Among several strong solo presentations of women photographers, the standouts are charming portraits of New York street life by Helen Levitt at Cologne’s Zander Galerie and the strikingly monochromatic landscapes, interiors, and still lifes of Yildiz Moran, a Turkish photographer who deserves greater recognition, presented by Galeri Nev from Ankara. This year’s Master of Photography, Valérie Belin, is honored by a small retrospective that also features entirely new, unseen work.

Yildiz Moran, Untitled Svetlana Beriosova and Svetlana Kessessinova (1952). Photo courtesy of Galeri Nev.

For those hoping to determine what new directions the medium might be taking, the fair is littered with pieces that show how photography keeps evolving as it feeds into and emerges out of all manner of artistic practices. On show are textiles, sculptural pieces, and paintings, alongside an increasingly prominent yet still controversial presence: A.I. Here are some of the most interesting examples on show.

Roope Rainisto

Installation view of Roope Rainisto’s Vacations at Photo London 2024. Photo courtesy of Verse Works.

Finnish artist Roope Rainisto has become a prominent name on the Web3 scene for his experimental projects using A.I. He will likely be unknown to many attendees of Photo London, who will encounter his latest series, Vacation, presented by the NFT platform Verse Works in an immersive holiday-inspired setting. Almost like ads, the works contain hyperreal images of classic vacation scenes that are imbued with heightened luxury and beauty. At a passing glance nothing is amiss but, on closer inspection, limbs suddenly appear out of nowhere, a diner stool has too many legs, or a plane is strangely distorted.
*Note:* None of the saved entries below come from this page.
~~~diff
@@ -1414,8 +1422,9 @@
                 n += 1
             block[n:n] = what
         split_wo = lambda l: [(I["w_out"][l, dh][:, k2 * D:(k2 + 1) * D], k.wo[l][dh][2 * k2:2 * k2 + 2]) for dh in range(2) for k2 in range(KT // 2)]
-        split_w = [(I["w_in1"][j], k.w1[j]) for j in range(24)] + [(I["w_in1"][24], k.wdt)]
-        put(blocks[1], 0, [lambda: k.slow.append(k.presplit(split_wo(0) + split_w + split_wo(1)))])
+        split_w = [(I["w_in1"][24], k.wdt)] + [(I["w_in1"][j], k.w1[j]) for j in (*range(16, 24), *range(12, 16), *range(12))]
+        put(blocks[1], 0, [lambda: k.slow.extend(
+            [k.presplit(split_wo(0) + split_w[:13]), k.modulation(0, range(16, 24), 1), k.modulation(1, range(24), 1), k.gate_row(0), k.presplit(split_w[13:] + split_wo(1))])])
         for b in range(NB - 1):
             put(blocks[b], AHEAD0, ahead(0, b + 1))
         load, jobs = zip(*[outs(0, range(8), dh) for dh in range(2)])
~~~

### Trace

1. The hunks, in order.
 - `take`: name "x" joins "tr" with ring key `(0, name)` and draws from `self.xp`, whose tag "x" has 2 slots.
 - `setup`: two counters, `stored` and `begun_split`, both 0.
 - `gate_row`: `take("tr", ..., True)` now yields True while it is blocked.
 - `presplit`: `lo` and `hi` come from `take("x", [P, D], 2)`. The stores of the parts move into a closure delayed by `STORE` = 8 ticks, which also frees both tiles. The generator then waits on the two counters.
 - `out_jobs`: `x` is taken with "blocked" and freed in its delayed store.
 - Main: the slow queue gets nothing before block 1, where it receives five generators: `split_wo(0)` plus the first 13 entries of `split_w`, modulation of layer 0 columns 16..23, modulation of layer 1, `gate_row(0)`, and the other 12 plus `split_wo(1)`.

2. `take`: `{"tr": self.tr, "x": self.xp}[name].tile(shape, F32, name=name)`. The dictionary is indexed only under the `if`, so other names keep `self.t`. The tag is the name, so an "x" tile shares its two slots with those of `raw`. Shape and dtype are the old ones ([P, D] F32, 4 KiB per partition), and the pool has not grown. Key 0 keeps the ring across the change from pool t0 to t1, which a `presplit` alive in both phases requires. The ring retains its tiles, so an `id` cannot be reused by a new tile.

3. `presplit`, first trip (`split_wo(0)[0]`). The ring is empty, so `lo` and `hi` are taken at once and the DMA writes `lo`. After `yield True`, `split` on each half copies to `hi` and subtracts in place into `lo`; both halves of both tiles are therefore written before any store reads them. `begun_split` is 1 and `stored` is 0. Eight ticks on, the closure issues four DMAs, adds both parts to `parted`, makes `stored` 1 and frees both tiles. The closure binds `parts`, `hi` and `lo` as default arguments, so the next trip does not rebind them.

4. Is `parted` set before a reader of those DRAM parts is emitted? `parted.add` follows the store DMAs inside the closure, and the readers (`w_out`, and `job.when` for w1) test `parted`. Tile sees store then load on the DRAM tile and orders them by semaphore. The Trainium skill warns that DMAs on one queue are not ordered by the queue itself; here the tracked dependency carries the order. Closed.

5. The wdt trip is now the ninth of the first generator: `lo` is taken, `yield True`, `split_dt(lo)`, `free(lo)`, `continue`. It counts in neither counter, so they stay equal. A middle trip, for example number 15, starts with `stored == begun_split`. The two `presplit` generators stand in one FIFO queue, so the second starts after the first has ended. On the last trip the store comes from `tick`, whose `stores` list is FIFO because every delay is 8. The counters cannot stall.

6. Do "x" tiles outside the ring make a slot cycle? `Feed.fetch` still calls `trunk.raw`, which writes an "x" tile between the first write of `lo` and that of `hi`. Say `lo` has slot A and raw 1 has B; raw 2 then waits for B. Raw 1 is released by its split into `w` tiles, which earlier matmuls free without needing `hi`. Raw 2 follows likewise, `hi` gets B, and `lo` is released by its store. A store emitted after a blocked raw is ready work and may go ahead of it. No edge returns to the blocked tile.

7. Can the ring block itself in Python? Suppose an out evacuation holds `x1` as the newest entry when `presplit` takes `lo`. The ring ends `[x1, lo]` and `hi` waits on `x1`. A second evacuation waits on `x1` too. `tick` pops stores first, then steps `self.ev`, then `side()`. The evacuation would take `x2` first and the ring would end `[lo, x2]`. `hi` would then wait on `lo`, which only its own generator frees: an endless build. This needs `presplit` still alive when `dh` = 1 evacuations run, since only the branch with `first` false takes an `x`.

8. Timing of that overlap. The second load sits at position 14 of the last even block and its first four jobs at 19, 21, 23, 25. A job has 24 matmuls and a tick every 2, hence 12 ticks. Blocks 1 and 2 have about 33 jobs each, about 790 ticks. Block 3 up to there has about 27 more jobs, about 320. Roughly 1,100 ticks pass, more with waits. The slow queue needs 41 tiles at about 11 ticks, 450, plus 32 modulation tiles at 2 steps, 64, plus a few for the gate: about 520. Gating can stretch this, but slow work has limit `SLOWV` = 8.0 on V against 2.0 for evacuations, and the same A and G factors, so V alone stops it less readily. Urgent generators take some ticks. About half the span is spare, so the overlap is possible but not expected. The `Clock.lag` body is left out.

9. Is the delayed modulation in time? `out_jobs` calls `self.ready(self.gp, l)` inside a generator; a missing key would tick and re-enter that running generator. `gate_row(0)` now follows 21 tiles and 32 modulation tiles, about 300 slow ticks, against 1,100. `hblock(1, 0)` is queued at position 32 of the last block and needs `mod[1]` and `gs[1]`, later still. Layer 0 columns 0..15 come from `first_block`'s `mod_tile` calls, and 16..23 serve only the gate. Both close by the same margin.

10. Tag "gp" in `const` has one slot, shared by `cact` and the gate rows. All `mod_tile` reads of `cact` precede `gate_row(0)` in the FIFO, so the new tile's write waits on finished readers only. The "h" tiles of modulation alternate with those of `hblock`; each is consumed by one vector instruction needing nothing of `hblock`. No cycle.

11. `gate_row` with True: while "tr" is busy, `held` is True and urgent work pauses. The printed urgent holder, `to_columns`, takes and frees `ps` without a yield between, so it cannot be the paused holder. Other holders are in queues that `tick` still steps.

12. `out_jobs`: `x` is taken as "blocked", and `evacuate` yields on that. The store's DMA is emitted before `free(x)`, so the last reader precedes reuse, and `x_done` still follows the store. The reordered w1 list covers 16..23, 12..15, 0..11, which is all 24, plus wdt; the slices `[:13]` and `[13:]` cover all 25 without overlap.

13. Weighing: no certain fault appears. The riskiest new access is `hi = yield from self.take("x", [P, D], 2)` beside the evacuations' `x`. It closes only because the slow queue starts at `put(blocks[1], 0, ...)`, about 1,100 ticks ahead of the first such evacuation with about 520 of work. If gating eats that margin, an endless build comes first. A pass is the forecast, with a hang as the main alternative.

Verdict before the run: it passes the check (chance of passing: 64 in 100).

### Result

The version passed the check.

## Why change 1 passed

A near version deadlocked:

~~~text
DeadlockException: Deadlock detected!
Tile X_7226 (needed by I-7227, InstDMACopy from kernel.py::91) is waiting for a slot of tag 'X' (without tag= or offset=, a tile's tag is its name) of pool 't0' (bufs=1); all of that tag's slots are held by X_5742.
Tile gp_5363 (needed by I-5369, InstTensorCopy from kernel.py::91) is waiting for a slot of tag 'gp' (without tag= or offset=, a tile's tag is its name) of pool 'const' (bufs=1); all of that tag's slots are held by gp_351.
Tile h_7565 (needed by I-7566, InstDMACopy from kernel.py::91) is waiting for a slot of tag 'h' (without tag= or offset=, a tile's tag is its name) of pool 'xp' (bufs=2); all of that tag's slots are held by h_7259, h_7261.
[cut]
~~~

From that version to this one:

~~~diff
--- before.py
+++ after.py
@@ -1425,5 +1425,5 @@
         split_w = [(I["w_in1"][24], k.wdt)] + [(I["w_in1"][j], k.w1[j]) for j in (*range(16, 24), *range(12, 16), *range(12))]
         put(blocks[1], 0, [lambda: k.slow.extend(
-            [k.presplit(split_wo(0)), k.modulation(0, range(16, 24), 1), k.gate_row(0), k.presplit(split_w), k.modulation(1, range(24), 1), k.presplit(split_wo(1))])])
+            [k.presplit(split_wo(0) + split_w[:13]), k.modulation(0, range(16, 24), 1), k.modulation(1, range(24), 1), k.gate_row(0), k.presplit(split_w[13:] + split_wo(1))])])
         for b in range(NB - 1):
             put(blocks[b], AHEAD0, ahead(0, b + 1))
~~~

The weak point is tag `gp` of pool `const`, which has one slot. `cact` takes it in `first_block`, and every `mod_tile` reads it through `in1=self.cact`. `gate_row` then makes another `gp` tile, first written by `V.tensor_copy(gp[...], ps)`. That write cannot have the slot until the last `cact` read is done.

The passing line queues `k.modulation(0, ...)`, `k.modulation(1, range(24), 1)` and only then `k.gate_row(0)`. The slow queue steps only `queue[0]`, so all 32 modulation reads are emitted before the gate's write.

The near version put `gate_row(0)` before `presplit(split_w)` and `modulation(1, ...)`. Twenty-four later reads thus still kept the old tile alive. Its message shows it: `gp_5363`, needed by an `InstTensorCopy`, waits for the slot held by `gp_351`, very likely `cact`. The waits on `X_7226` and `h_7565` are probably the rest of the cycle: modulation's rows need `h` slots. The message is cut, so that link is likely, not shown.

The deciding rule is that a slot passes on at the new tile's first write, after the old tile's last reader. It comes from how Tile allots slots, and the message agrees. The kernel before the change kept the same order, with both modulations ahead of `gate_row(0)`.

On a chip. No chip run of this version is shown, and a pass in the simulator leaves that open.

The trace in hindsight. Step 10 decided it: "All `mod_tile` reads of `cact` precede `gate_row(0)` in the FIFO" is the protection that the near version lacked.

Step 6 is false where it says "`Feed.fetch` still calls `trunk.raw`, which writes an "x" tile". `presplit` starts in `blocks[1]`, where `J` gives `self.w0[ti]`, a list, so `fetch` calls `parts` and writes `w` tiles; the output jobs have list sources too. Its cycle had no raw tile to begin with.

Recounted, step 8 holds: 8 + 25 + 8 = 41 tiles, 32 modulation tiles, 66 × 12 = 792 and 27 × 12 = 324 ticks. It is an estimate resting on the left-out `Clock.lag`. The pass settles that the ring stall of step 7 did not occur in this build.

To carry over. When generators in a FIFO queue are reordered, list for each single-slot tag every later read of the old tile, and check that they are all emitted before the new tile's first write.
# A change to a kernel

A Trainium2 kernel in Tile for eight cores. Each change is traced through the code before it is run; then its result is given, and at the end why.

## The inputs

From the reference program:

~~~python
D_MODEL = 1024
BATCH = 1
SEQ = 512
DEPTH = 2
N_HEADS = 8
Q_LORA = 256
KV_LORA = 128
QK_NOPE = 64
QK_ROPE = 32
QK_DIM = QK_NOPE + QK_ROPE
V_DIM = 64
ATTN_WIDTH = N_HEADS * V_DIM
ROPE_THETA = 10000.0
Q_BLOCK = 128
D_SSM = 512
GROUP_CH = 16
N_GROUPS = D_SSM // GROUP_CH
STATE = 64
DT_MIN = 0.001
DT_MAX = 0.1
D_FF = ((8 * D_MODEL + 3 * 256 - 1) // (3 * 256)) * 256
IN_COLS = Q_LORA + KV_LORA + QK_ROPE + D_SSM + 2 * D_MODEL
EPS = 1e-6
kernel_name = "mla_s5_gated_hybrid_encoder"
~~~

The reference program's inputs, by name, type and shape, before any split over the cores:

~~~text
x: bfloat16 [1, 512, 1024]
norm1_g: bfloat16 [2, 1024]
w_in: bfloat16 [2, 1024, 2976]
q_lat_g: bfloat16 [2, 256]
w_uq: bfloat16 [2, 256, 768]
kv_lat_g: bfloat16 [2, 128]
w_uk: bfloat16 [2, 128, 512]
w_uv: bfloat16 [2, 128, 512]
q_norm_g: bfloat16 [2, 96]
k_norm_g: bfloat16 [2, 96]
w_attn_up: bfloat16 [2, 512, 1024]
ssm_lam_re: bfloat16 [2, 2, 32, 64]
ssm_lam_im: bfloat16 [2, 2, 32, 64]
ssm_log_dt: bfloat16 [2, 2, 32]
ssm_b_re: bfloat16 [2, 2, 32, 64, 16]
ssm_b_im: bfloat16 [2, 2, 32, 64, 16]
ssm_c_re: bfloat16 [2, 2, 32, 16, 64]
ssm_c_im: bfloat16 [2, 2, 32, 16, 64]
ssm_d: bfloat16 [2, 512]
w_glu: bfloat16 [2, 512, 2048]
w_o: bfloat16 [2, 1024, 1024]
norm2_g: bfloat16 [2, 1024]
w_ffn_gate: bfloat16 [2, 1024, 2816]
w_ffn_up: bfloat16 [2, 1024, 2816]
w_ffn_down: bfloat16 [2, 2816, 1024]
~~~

Is there always such a chasm between our want or expectation and the eventual reality? “Dream” holidays represent a utopian ideal into which we can escape, if only for a week or two. Their innate impossibility and the disappointments that follow lay bear the hollow superficiality of our aspirations.

“That’s really the perfect theme for A.I., to visualize these fantasies,” said Rainisto at the show’s installation. “The photographic style gives people the impression that it’s reality. I want to play with that [assumption].”

He noted also that, unlike on a small digital screen, the physical prints can be blown up to show off the works’ impressively high resolution. “You can actually see small skin details, so you really get the extra impact of the size.”

Sander Coers

Sander Coers, POST n. 28, left, and POST n. 48, right (2024). Photos courtesy of Open Doors Gallery.

At some point, our recollection of a trip will become almost entirely informed by faded old photographs. The eerily false impression this inevitably creates is at the heart of Dutch artist Sander Coers’s series POST, from which several new works are on view at Open Doors Gallery. Small-scale, fragmented, and grainy, his images evoke a nostalgic longing that is hard to place. A man wades through a field of flowers that reach up to his waist amid alpine scenery. A well groomed 1950s-style couple stare out to sea. If these images aren’t real then what are the tell-tale signs?

That A.I.-generated images are plainly fake yet still manage to evoke something close to truth underscores the futility of looking to any one image for an objective or faithful representation. Rather, our vision of the past always takes on a cinematic quality, regardless of the medium.

Jamie Gallagher  

Jamie Gallagher, Headsculpt (7) (2024). Photo courtesy of Notton Gallery.

At Notton Gallery in the fair’s Discovery section, artist Jamie Gallagher has taken a different approach, training A.I. on his previous paintings in order to create images that reinterpret his style in new and unexpected ways. The alien-like beings that result have taken on a life of their own, much as any creative act is inevitably born out of what came before.

Photo London 2024 is at Somerset House in London through May 19.